GJ Artist Spotlight: Fiber artist Mary Hertert repurposes materials for artistic inspiration
WANT TO SEE WEARABLE ART IN ACTION?
Local fiber artist Mary Hertert will have her artistic creations on display in a “Wearable Art Fashion Show.” Set for Friday, Oct. 4, at Grand Junction’s Art Center (1803 N. Seventh St.), Hertert’s work will be shown along with wearable art created by Sally Converse-Douchette and Amy Kuper. This event is free and it’s part of the First Friday Art Walk.
For more information, visit http://www.gjartcenter.org.
Editor’s note: The “Artist Spotlight” will be a monthly series, featuring Grand Valley artists, their work and creative process. Want to nominate a local artist who’s creating some really exciting art? Email email@example.com.
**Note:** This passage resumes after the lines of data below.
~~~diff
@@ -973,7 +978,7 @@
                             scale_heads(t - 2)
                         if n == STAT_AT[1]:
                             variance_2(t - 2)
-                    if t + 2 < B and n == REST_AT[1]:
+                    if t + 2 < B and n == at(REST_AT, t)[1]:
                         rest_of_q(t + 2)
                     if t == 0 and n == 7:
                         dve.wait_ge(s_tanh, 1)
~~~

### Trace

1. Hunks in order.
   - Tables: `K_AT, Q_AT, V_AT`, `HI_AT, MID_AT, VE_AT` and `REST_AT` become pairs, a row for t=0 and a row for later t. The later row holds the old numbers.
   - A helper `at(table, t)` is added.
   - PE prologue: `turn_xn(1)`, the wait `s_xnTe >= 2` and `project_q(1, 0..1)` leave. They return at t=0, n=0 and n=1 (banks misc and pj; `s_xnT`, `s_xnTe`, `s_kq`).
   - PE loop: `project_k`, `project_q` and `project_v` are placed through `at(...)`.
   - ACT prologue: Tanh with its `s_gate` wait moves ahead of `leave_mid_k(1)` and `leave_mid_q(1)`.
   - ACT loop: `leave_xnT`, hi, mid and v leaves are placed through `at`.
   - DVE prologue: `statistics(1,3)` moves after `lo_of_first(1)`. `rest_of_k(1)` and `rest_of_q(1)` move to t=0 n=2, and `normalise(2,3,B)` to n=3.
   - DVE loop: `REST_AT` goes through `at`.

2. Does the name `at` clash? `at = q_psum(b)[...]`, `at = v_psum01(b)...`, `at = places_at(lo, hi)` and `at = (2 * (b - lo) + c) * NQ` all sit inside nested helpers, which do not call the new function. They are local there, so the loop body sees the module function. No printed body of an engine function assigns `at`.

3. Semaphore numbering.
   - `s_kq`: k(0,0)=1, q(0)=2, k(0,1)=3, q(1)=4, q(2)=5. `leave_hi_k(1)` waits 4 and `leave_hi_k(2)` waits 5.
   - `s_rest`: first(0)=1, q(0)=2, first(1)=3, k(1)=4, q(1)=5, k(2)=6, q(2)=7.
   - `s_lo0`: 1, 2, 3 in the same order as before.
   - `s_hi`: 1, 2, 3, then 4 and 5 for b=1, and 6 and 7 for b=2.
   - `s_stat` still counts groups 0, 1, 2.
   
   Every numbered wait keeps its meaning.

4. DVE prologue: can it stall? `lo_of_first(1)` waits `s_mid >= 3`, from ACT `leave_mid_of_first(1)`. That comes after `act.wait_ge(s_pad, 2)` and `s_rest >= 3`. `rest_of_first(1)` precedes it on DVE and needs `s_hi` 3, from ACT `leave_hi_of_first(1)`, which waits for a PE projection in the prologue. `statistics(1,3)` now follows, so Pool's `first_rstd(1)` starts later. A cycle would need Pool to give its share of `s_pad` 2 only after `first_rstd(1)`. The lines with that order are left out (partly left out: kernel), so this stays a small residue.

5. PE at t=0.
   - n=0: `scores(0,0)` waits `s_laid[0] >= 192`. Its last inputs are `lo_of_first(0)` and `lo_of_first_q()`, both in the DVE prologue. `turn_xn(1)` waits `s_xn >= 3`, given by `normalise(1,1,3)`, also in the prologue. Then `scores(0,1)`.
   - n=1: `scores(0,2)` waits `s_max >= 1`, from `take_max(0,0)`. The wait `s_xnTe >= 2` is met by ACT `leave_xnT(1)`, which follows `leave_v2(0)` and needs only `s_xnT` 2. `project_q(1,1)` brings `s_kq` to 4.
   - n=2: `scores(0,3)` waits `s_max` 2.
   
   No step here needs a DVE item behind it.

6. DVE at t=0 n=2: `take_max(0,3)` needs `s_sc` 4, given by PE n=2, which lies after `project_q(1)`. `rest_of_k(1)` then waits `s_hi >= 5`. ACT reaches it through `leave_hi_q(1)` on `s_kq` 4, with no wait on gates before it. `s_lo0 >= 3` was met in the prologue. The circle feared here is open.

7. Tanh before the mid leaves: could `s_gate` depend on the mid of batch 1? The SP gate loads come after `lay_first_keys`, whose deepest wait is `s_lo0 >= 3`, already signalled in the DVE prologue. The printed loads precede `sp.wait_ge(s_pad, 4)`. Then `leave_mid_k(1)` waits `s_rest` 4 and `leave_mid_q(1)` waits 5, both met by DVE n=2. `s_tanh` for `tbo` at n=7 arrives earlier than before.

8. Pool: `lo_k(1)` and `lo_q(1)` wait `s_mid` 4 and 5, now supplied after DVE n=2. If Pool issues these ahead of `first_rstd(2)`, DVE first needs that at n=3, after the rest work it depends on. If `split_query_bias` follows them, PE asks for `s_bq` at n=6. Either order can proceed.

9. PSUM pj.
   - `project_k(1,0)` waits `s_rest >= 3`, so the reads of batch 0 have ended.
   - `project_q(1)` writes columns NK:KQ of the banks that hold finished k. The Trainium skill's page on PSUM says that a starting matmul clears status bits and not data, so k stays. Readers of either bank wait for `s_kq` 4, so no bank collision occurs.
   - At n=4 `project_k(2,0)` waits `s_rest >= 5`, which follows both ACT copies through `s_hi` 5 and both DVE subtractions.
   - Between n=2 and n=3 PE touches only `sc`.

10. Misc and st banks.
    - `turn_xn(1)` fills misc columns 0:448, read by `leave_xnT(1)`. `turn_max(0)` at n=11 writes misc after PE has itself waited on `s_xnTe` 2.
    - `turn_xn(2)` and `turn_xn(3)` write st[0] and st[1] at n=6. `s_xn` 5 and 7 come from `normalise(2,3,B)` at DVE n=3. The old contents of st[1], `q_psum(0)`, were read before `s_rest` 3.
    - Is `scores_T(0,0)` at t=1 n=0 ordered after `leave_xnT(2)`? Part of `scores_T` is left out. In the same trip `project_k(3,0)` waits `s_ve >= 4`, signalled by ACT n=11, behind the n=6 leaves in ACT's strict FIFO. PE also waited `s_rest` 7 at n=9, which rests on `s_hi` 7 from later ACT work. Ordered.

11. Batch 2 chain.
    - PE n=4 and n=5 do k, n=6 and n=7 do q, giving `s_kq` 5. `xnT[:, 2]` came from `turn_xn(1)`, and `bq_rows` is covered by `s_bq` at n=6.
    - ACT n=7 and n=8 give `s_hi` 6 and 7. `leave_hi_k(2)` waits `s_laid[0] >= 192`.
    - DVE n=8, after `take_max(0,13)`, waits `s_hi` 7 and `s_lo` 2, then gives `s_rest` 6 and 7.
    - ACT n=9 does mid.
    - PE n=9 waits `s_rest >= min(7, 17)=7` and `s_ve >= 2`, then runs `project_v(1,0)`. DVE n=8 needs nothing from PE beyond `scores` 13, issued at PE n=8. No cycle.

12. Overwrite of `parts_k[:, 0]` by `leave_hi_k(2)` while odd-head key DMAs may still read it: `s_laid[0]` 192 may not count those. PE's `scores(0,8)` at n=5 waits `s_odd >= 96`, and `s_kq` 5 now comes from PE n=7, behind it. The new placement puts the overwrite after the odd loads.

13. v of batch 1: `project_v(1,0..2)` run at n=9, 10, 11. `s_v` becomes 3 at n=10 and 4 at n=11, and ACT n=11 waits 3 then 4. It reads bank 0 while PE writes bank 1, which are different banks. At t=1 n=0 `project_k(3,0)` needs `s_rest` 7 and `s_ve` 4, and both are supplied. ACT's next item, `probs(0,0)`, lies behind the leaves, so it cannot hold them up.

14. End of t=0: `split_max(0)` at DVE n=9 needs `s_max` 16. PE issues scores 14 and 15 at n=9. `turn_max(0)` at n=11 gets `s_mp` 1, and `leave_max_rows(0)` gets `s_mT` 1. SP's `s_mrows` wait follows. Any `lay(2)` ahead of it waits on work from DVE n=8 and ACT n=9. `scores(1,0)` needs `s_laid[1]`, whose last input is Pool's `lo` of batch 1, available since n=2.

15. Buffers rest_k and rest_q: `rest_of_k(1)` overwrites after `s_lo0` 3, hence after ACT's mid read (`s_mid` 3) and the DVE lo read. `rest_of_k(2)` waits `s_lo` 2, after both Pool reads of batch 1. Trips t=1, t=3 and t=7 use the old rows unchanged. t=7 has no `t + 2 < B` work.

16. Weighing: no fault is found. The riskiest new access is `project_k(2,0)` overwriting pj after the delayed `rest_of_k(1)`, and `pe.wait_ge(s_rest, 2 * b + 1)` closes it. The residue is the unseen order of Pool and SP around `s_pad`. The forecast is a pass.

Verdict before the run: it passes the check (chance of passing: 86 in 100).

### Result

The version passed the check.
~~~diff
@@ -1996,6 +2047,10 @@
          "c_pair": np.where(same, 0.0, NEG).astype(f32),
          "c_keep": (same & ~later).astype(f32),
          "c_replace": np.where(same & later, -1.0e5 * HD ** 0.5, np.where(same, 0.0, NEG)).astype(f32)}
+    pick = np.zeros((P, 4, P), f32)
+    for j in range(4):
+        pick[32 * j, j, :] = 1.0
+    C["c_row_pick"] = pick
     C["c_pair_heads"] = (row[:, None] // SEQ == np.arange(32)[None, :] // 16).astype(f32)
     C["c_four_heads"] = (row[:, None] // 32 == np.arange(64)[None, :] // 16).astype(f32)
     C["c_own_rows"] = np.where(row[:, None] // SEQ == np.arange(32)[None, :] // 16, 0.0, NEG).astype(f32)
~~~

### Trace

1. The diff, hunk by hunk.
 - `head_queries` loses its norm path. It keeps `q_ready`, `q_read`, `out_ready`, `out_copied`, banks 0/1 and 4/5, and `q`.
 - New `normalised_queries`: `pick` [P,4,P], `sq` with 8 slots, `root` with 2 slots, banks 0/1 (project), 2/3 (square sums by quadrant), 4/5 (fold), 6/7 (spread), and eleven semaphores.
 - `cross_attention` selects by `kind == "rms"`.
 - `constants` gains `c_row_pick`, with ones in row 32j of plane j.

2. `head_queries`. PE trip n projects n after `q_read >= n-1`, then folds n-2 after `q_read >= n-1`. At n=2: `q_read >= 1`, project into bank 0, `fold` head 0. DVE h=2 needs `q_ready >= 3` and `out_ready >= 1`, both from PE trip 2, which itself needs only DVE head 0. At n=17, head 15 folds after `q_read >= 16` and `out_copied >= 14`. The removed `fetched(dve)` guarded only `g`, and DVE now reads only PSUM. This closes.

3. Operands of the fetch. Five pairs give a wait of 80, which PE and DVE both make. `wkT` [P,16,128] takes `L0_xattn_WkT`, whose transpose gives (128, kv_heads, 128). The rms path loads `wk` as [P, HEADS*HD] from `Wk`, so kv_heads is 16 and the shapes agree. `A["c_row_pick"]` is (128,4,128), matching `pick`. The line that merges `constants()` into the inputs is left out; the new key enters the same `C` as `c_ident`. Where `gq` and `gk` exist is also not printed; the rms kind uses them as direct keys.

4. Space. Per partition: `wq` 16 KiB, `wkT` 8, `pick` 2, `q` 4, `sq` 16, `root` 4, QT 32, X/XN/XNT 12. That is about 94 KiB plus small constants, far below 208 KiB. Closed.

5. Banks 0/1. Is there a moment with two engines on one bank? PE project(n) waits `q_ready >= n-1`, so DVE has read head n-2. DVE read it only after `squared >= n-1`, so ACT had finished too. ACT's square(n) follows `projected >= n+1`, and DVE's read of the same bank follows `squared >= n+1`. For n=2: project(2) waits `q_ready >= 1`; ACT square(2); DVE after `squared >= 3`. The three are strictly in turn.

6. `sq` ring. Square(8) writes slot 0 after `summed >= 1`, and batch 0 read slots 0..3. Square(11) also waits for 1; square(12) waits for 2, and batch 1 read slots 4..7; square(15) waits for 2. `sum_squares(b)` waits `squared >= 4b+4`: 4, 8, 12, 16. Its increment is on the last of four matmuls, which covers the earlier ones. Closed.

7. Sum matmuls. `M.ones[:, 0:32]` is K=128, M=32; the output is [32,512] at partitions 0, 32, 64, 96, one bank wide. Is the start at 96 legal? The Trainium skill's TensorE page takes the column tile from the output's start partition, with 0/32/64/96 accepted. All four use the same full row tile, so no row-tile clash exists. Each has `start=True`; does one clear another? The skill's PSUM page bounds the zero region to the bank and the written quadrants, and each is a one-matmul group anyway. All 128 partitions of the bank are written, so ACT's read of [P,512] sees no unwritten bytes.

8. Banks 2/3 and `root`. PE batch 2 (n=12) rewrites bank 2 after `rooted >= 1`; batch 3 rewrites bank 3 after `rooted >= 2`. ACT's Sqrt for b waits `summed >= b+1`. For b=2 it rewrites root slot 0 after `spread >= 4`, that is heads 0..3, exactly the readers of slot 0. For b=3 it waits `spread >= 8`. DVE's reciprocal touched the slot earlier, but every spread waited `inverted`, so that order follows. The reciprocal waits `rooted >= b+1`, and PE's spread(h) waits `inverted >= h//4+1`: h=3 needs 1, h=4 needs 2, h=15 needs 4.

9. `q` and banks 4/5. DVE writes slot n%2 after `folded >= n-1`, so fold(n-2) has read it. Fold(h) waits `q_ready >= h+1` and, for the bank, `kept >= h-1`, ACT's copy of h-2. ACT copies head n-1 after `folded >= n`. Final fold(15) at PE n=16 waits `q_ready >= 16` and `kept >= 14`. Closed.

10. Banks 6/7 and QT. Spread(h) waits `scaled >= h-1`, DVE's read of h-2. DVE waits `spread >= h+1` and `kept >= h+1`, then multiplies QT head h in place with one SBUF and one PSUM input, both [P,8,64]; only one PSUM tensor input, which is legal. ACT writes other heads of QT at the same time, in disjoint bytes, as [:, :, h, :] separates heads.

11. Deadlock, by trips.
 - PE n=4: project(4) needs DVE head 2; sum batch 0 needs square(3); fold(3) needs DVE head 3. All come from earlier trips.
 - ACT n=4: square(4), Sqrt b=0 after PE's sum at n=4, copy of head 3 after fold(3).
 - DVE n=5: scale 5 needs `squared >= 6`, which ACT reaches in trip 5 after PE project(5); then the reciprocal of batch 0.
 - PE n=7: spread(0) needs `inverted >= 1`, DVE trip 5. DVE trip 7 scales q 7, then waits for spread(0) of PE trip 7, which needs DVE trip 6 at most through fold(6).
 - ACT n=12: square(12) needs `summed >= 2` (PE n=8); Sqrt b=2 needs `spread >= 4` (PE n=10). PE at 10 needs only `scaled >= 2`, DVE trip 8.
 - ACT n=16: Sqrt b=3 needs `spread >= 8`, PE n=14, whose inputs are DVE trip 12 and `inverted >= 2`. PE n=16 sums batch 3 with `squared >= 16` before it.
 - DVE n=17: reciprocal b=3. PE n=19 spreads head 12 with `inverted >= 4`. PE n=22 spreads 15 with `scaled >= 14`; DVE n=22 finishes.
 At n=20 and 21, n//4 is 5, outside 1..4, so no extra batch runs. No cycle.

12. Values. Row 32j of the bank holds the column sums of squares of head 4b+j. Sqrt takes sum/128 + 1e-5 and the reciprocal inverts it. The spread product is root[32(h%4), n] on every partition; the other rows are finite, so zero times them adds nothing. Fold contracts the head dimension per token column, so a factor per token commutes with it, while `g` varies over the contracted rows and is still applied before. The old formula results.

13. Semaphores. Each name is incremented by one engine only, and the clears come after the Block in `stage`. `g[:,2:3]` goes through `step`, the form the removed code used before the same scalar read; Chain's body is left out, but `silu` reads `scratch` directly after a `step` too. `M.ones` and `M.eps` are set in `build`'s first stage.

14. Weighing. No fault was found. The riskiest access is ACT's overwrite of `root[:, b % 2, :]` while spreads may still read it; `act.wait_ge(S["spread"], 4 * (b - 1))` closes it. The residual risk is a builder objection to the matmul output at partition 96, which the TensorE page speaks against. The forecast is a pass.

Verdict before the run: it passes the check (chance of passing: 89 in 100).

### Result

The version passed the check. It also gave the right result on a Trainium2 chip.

Grand Valley artist and Colorado Mesa University fiber arts instructor Mary Hertert once lived her life quite differently. In fact, she spent 15 years teaching computer education in Alaska before turning her attention, by happenstance, to fiber arts as a career in 1997.
“I’ve always been interested in color and fabrics,” Hertert, 61, said. “I was working in the computer industry, and I got really bored. I knew I needed to quit, and I thought I would go to school for social work.”
At the same time, Hertert was also quilting in her free time but her creations weren’t living up to her creative vision.
“So, I started experimenting” with quilts, Hertert explained, “and I invited my friends to share the experience.”
And when she caught sight of her colleagues happily painting fabric on the floor at one of the fun fiber gatherings, the thought struck her that this could be her next career.
“I asked them, ‘Would you pay to do this?’ And they said ‘yes,’ so in September 1997 my shop opened.”
Through Hertert’s studio — aptly named Color Creek Fiber Art — she found her medium in fabrics of all kinds and created an environment of sharing, education and collaboration.
And when Hertert moved to Fruita from Anchorage with her husband, Doug Van Etten, in 2011, she picked up right where she left off by establishing her business in the Grand Valley and teaching CMU students about her passion.
Color Creek Fiber Art recently moved to its current spot at 1150 N. 25th St., right off North Avenue. A grand-opening celebration is set for Saturday, Oct. 12, and it’s open to the public.
“We’re creating an art community here,” Hertert added, “I rent out space to other artists, and I can rent it to teachers needing space. I teach. I love having kids in here. It’s a multi-functional workspace, and it’s an environment in which creativity can happen.”
Now that Hertert has a new studio near North Avenue, she’s also hoping to cultivate an expanded artists’ community outside of her shop. That includes turning the old Pandora’s Piercings location next door to Color Creek into an art gallery, Hertert said, though plans for that are currently in its infancy.
Plus, other creative people have offices near her location — Grand Valley Magazine, Legendary Art & Design, Native Ink and Neon Desert Design, to name a few. Hertert hopes more like-minded people will choose to have shops near Color Creek, too.
“I have an open door for artists wanting a place to work,” she said. “Without that collective energy, I find that my own creativity goes quiet. I adore the sharing.”
A UNIQUE ARTISTIC VISION
Having dual uses for her workspace also lends itself to Hertert’s overall artistic vision.
“Fiber is not just knitting, spinning, weaving and quilting,” she said. “It’s taking any type of material and creating a sense of domestic. Making a garment of non-traditional material (like phone books, for instance) is still fiber art.”
She additionally stresses reuse when creating both wearable art, like scarves and shirts, and display pieces (she created a display backdrop for the Ice Age exhibit in Fruita’s Dinosaur Journey Museum, for example).
“I do think we recycle fashions, but we don’t often think about recycling our clothes. And oftentimes we have art pieces that we don’t know what to do with. If it’s not useful, then make something from it.”
When she teaches fiber arts to her CMU students twice a week as an adjunct instructor, Hertert stresses reinvention and experimentation with fiber as well.
Her semester-long theme is “creating the surface,” and college students are given tools to knit, crochet or weave a surface of their choice.
Then, “they take it apart and remake the surface, reusing colors,” Hertert said. She teaches them “not to get attached” to a project. Rather, her students “create, destroy, deconstruct in color and piece, and then reconstruct something new.”
Hertert, unsurprisingly, upholds these artistic principles in her personal artwork; she often works with silk painting, dying fibers (old clothing, wool, yarn, etc.), fabricating garments (both wearable and for display), and sculpting with fabric.
And scarves, which she sells at the Blue Pig Gallery in Palisade, are a functional favorite for Hertert.
“Scarves can be put on the wall or you wear it on your neck. Then you throw it on a couch, and then hang it on the wall again. I like that dual purpose.”